Although nobody knows the precise figure, nor how it varies
from one art world to another, curiously, the 1-5 percent figure is close to
the 8 percent of student artists who were found in one longitudinal study
still to be pursuing art careers at mid-life (Csikszentmihalyi, Getzels and
Kahn 1984). This low success rate is also reflected in lower-than-average
artist incomes, according to one large study of painters and sculptors.
A more forgiving definition is defensible, however, for many thousands of
artists are supported by art-related institutional salaries or stipends,
rather than through sales.
The most significant of these institutions are the nation's colleges and
universities, whose art faculties are expected to make art and who have
extended periods (summers, sabbaticals) in which to do so.

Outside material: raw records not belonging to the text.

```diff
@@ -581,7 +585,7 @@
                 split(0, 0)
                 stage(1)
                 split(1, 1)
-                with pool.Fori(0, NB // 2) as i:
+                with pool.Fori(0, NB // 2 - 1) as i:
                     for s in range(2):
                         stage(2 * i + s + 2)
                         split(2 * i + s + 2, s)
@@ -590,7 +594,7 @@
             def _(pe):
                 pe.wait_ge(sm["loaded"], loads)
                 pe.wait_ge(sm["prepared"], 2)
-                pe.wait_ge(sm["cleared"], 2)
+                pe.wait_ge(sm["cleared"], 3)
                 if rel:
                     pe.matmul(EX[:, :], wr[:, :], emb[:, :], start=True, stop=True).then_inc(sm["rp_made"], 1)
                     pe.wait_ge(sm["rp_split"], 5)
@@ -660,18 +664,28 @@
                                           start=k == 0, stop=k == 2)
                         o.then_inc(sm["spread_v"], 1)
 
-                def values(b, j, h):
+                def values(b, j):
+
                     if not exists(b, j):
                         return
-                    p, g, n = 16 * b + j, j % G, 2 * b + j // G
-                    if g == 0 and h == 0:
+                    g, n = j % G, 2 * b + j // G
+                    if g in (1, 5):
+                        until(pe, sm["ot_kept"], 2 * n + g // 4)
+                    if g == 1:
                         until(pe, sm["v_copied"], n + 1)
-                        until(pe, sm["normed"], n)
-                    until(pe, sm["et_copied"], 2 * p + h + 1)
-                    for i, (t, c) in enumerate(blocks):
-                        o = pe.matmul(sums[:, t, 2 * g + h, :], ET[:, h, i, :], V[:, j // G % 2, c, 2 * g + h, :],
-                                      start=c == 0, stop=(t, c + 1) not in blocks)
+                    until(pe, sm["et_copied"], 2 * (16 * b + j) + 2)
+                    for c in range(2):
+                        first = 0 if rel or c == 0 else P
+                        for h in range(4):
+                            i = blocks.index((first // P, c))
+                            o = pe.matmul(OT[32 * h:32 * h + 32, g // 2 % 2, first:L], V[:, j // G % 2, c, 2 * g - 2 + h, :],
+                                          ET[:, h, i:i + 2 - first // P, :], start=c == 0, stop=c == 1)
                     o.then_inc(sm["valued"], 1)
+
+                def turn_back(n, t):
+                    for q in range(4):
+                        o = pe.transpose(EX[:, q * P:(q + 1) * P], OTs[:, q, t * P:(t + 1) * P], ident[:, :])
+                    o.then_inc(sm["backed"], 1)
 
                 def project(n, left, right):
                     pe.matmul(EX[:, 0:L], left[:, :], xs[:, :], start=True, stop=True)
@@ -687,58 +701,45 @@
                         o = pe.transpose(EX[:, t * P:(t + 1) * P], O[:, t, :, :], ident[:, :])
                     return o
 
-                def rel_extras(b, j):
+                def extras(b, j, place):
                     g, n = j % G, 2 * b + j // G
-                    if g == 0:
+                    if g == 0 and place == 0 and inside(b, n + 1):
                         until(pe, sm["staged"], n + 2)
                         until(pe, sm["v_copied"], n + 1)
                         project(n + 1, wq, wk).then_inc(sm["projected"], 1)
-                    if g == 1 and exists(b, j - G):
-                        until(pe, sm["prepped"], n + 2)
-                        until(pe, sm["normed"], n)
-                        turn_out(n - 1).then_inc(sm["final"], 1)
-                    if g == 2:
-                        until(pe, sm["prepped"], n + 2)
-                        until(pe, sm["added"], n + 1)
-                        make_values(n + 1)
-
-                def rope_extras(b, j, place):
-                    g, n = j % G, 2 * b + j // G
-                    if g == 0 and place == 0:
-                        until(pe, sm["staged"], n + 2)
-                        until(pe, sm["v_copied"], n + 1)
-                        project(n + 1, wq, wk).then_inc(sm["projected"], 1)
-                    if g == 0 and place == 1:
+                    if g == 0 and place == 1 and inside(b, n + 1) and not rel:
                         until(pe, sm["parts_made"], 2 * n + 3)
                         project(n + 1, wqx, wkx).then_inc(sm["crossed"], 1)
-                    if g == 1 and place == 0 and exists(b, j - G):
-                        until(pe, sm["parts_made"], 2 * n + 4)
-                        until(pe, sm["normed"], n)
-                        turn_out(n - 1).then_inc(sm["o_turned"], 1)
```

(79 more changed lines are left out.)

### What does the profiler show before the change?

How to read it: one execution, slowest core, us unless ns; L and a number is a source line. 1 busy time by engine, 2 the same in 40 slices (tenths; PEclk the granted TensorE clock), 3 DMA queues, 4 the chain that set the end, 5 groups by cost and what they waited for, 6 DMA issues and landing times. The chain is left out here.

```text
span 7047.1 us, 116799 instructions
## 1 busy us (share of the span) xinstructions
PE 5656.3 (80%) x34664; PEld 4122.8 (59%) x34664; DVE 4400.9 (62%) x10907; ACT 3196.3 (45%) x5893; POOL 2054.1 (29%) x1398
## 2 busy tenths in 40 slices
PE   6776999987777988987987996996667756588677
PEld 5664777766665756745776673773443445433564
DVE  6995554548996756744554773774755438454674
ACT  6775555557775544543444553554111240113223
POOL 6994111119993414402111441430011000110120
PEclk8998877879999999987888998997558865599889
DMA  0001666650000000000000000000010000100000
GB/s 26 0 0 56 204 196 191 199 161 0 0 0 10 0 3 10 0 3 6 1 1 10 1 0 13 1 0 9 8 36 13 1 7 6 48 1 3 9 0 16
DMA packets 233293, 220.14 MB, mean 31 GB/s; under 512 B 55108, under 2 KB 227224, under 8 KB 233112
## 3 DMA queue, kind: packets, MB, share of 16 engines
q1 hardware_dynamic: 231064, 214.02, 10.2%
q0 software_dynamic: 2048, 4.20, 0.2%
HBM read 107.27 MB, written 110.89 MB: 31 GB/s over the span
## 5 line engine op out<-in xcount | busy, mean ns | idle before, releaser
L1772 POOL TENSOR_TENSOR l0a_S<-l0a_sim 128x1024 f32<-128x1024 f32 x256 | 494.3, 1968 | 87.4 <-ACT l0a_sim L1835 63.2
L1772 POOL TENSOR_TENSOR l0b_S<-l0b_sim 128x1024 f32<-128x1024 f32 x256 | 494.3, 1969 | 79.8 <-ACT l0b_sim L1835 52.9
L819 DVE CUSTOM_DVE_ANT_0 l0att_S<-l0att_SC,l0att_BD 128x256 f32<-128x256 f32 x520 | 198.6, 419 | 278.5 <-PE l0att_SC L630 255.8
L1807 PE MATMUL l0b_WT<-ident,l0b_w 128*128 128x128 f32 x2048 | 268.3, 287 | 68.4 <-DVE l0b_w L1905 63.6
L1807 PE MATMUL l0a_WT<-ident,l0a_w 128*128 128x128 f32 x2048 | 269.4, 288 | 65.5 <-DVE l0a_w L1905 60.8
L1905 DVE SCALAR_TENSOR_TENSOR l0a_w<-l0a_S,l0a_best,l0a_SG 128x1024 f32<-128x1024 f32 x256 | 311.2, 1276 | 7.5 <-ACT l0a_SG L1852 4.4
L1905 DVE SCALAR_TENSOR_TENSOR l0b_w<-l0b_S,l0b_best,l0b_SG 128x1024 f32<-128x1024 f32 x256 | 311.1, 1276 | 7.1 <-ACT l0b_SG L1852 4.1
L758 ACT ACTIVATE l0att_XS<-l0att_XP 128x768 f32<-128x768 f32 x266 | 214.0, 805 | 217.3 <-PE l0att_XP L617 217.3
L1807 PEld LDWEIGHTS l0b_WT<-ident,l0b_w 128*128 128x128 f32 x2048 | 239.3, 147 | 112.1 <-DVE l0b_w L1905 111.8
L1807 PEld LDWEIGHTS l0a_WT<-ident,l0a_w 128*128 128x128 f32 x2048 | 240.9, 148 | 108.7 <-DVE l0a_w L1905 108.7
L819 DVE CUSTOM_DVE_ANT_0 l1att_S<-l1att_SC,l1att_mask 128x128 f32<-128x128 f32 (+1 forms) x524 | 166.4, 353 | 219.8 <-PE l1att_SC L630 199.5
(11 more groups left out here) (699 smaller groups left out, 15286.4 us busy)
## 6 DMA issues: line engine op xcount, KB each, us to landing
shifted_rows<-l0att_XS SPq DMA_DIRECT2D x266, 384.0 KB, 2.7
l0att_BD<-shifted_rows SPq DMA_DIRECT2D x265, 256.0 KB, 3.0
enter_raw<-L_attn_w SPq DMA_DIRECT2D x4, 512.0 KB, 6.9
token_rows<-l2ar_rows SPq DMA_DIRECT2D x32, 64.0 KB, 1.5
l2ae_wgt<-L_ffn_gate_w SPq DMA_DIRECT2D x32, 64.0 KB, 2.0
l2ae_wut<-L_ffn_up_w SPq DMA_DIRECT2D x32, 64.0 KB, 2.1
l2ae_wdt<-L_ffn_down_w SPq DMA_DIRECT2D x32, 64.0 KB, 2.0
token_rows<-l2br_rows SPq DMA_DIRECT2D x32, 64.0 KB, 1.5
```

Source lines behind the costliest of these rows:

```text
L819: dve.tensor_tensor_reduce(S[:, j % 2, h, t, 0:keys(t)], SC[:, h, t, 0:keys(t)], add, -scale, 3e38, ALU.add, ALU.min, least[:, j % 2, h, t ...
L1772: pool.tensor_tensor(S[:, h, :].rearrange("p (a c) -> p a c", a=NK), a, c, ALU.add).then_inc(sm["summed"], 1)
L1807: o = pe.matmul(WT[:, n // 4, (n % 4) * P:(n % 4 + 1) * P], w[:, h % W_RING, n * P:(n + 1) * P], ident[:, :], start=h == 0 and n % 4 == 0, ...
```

Noting the
existence in 1988 of some 1,600 schools and departments of art and design in
higher education, one recent estimate put the level of support for college
and university art programs at $2 billion annually (Lyons 1990). Up to
two-thirds of this amount is probably accounted for in faculty salaries. By
contrast, the National Endowment for the Arts allocated only $6 million for
its visual art programs in the same year.
Whatever definition one prefers - whether "strict" or "forgiving" - the
severe downturn of the art market in the early 1990s, the subsequent closing
of many galleries, and the drastic mid-1990s reductions in congressional
funding of arts organizations through the National Endowments for the Arts
and for the Humanities undoubtedly require some reduction in estimates for
the rate of "success" among artists.
However the concept is defined, "successful" or "inside" artists achieve
recognition as much by effectively finding their way in the complex
institutional and economic world of art as through artistic talent and the
aesthetic quality of their work - as sociologists have argued at length
(Becker 1982; Moulin 1987; Zolberg 1990; Finney 1993). As just noted, one
successful social adaptation is college or university employment. The
minimal prerequisite for that is an MFA and, increasingly, some prior
success in the world of big-city exhibitions.

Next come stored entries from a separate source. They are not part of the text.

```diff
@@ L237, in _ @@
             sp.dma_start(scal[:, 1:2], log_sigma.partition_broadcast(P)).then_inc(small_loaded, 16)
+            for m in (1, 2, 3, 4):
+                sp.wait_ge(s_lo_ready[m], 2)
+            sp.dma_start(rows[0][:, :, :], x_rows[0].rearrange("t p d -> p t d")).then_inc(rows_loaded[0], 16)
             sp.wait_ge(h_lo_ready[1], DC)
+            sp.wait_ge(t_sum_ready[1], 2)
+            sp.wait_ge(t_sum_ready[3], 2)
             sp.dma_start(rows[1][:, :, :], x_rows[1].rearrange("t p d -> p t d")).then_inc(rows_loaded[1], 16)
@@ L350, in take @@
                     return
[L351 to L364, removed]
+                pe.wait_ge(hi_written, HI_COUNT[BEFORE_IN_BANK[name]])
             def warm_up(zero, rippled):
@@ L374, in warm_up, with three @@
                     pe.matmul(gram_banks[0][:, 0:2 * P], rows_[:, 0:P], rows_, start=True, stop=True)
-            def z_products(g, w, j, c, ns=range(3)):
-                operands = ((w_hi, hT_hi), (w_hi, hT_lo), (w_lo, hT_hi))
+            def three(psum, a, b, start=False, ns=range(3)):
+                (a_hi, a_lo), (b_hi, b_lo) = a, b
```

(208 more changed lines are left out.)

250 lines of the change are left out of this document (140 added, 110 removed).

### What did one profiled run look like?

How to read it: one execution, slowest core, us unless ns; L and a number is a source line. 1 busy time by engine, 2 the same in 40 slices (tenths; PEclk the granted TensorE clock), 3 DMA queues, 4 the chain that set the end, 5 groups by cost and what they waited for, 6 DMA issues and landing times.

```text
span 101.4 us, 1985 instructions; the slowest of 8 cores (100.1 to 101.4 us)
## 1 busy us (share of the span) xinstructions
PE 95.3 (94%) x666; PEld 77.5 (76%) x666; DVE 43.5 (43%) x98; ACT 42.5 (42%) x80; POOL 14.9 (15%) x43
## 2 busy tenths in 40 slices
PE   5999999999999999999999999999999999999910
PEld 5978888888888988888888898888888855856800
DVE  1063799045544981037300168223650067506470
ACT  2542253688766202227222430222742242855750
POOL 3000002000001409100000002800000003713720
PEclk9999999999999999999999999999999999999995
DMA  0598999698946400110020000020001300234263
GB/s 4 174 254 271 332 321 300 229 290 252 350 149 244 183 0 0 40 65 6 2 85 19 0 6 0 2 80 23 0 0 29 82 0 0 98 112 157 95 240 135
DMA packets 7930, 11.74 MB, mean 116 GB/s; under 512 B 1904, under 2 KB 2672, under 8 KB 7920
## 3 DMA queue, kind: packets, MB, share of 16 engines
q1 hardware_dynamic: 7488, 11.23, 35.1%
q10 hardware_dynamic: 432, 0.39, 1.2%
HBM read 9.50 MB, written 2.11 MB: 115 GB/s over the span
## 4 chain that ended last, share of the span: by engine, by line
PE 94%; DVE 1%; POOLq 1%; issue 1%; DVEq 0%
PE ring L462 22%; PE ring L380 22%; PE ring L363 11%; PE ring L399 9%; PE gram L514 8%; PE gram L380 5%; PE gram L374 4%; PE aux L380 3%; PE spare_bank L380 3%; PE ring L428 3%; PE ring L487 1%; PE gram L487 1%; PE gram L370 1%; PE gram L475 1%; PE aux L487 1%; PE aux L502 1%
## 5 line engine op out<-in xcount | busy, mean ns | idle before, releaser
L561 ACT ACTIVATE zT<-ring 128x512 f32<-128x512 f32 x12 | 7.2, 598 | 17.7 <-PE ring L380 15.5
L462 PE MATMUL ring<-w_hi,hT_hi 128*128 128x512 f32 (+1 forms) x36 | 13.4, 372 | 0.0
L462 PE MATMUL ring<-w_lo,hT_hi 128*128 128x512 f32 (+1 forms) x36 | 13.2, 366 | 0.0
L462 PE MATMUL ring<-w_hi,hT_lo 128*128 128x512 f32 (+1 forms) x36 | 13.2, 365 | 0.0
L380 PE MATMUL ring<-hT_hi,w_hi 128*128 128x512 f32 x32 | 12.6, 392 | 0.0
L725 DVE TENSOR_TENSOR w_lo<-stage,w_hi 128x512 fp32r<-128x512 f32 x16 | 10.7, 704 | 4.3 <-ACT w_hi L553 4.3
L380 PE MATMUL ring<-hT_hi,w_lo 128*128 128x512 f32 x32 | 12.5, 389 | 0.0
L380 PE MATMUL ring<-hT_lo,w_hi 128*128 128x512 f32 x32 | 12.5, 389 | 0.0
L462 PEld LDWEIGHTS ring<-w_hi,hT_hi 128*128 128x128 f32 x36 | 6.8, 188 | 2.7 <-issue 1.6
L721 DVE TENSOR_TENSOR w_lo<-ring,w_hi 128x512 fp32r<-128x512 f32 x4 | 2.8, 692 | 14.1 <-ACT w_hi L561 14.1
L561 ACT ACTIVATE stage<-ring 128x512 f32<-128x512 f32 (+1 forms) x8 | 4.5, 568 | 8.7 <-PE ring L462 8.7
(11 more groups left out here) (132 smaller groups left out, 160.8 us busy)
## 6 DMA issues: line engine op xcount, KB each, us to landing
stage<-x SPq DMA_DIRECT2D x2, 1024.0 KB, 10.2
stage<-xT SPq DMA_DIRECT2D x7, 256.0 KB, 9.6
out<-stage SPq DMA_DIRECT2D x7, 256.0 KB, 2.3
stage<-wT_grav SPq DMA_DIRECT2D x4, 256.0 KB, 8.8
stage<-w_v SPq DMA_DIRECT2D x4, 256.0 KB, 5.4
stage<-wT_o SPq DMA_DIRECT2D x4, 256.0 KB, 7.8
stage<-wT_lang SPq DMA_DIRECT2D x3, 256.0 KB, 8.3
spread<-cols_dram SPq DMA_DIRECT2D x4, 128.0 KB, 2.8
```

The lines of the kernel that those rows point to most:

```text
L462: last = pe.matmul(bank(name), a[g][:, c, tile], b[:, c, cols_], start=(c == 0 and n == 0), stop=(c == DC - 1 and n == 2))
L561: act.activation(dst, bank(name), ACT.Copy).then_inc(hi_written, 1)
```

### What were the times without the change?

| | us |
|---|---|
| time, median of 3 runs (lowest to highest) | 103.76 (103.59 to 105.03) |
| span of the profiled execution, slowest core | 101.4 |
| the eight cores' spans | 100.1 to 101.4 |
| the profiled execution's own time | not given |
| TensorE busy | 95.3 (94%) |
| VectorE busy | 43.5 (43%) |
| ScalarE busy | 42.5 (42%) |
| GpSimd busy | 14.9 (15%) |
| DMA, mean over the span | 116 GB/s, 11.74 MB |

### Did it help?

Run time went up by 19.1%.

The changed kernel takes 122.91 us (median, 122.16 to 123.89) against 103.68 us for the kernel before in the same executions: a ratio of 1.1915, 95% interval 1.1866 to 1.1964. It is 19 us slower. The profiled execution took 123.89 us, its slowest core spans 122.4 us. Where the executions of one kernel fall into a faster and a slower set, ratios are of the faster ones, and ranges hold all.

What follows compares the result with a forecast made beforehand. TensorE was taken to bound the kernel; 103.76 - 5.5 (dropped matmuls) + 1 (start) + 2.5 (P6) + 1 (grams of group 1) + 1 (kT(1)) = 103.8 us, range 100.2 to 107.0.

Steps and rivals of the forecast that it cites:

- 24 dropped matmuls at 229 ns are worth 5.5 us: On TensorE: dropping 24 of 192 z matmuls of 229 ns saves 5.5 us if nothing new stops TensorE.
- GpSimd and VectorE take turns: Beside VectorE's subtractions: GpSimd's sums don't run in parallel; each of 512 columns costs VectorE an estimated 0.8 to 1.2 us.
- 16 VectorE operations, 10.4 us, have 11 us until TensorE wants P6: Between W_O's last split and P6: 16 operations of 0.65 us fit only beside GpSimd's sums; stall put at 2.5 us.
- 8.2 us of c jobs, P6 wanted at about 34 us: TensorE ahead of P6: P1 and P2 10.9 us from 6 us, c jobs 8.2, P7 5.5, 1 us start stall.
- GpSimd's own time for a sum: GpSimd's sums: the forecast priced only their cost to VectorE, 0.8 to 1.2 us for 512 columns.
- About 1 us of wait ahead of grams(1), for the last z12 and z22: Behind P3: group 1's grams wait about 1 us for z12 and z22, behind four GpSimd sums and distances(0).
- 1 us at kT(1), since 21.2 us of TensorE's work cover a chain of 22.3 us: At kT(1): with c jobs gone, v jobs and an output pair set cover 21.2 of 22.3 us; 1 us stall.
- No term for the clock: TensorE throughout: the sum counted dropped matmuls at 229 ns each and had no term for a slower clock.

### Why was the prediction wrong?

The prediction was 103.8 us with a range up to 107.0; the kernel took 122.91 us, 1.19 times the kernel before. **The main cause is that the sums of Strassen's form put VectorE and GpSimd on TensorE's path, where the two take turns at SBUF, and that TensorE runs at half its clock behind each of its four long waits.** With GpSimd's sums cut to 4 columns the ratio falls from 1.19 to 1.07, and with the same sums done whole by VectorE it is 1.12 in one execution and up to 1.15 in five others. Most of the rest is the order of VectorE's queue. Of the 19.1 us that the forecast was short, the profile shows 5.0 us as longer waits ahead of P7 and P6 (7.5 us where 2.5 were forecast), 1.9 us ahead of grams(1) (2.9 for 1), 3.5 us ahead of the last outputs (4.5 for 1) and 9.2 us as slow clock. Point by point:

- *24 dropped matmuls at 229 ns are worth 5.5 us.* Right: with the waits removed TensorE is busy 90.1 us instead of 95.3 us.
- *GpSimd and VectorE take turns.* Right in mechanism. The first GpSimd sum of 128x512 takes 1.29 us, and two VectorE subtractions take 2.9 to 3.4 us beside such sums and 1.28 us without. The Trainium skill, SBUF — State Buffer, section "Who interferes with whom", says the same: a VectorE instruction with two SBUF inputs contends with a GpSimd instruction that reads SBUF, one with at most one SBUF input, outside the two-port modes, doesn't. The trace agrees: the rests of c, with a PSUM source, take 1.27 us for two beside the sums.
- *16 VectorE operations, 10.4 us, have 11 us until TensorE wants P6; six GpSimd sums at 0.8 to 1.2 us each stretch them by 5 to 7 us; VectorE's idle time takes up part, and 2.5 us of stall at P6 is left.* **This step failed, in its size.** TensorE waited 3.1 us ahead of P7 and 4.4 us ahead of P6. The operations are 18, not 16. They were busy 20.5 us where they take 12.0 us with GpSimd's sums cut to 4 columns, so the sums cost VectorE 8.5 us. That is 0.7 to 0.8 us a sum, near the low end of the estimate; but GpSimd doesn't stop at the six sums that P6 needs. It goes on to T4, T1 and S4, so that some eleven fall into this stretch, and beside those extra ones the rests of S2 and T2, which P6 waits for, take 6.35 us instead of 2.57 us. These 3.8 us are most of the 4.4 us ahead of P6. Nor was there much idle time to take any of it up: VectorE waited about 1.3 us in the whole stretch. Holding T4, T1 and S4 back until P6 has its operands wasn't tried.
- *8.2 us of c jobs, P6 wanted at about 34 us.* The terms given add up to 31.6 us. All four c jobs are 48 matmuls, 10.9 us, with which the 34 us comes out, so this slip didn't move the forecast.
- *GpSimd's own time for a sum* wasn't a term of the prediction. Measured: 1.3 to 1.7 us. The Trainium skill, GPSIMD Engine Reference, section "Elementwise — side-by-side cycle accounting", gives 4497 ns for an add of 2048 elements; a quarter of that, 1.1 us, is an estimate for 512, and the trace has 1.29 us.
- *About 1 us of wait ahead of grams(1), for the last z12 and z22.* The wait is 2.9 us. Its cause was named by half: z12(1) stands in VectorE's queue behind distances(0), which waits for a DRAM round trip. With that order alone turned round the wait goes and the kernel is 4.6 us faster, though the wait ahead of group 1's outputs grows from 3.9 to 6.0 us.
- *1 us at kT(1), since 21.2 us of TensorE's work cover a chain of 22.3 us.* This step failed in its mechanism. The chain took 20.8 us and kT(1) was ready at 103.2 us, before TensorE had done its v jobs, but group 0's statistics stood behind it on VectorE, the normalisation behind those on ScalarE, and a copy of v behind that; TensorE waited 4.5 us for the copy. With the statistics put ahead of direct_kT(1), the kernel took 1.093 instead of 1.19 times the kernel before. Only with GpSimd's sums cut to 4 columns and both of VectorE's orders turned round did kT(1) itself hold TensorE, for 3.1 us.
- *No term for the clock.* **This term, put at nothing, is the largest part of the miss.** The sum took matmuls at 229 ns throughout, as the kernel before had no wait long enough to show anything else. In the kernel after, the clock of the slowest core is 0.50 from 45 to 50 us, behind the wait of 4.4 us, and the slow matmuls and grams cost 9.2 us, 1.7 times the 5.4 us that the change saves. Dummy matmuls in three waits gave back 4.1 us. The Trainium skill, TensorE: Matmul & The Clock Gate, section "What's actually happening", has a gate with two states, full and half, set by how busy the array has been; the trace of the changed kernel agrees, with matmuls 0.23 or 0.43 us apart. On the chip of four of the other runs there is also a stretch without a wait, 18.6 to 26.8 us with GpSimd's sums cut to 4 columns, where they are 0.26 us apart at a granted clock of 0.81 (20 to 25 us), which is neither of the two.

In larger metropolitan art worlds, however, recognition by respected
galleries and museums leading to sales is more central to achieving insider
status, and is undoubtedly the criterion that guides most aspiring and
professional artists. The standard is sometimes rather crassly formulated,
as in successful artist Jeff Koons' remark that "I want to be as big an art
star as possible ... I like the idea of my work selling for a lot of money.

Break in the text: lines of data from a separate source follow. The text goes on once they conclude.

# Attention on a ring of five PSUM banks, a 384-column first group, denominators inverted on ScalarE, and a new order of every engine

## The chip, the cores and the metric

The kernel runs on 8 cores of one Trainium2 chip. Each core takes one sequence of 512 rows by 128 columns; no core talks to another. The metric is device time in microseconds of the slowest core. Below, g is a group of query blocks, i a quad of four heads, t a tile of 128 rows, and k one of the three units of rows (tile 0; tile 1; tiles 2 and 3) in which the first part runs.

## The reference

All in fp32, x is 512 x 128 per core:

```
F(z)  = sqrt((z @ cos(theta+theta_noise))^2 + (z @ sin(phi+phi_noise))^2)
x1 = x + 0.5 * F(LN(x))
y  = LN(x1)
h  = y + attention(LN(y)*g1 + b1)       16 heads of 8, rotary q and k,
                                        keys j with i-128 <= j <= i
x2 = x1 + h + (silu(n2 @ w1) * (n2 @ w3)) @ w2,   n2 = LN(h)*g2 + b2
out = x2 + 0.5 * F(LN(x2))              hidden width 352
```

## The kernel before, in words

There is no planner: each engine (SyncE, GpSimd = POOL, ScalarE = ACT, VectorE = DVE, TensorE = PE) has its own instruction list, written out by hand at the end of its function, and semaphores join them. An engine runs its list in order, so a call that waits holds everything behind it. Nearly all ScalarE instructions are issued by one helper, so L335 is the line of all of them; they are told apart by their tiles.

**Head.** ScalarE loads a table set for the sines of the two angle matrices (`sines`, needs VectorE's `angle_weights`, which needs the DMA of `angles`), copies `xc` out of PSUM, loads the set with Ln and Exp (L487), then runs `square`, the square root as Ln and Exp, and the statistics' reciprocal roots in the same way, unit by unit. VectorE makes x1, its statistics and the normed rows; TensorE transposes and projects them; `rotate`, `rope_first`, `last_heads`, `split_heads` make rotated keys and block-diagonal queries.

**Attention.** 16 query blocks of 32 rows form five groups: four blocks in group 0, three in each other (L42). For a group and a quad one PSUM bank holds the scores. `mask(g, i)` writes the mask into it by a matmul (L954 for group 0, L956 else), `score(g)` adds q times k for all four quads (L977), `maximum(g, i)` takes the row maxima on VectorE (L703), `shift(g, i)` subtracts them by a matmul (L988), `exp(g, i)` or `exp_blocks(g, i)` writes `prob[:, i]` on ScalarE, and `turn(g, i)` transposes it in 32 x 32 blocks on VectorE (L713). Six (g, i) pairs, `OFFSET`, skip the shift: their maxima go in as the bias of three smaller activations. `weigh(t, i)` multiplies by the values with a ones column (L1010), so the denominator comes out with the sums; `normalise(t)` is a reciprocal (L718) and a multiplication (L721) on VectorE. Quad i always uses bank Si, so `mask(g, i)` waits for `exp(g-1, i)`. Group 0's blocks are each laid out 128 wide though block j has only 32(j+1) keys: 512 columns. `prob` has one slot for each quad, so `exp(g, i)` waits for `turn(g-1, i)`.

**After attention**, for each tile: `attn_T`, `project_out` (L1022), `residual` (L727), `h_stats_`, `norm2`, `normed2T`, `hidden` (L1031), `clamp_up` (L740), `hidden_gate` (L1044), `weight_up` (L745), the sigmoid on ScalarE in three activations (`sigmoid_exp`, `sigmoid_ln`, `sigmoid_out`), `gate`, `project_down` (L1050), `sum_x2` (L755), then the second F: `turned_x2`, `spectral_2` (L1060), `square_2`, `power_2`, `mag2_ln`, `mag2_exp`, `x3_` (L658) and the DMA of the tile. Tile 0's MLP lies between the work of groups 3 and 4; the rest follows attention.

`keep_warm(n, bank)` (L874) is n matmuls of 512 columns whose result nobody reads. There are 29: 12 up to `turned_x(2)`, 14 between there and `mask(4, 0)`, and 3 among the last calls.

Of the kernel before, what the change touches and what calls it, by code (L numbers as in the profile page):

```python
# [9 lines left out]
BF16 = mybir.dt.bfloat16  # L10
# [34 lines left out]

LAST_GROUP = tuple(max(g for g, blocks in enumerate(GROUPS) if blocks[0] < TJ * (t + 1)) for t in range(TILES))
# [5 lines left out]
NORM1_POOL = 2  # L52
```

That's very sexual to me" (Cox 1989: Al). John Alexander, a successful
artist who lectures widely to art-school students, reports their extremely
high hopes in this regard (Gardner 1990: 135):
The students say, "Jeff Koons did it how can I
succeed?" They all want to be art stars. If they haven't made it by the
age of 35, they feel that opportunity has passed them by.. . The kids
come to New York, see what's trendy and then make art to fit the trend
and the collectors who are buying into that trend.
Increasingly, it would seem that artists are coming to appreciate that
recognition as an insider requires "hustle" as well as talent and
productivity. Some strategies are relatively ineffective, including
uninvited approaches to prestigious galleries. More promising are a range of
individual, group and marketplace tactics (Rosenblum 1985; Gardner 1990).
Some individual assets cited by observers, such as being young, male and
handsome cannot always be so easily acquired. Others can, including
cultivation of a personal image or "persona," becoming known as an arts
writer, and systematic socializing. The payoffs from aggressive "networking"
were cynically described by Andy Warhol:
Here's how it works. You meet rich people and you hang
around with them and one night they've had a few drinks and they say,
"I'll buy it!" Then they tell their friends ....and that's all you need.
That's all it takes. Get it?
(Gardner 1990: 134)
Or, as one artist said to a friend at a New York opening, "I'd love to talk,
but I've only got forty minutes to work the room" (Gardner 1990: 137). These
reports of mercenary expediency may not describe the typical artist; but
there is no doubt that visibility through informal contact and acquaintance
is an important dimension in artist recognition (Finney 1993).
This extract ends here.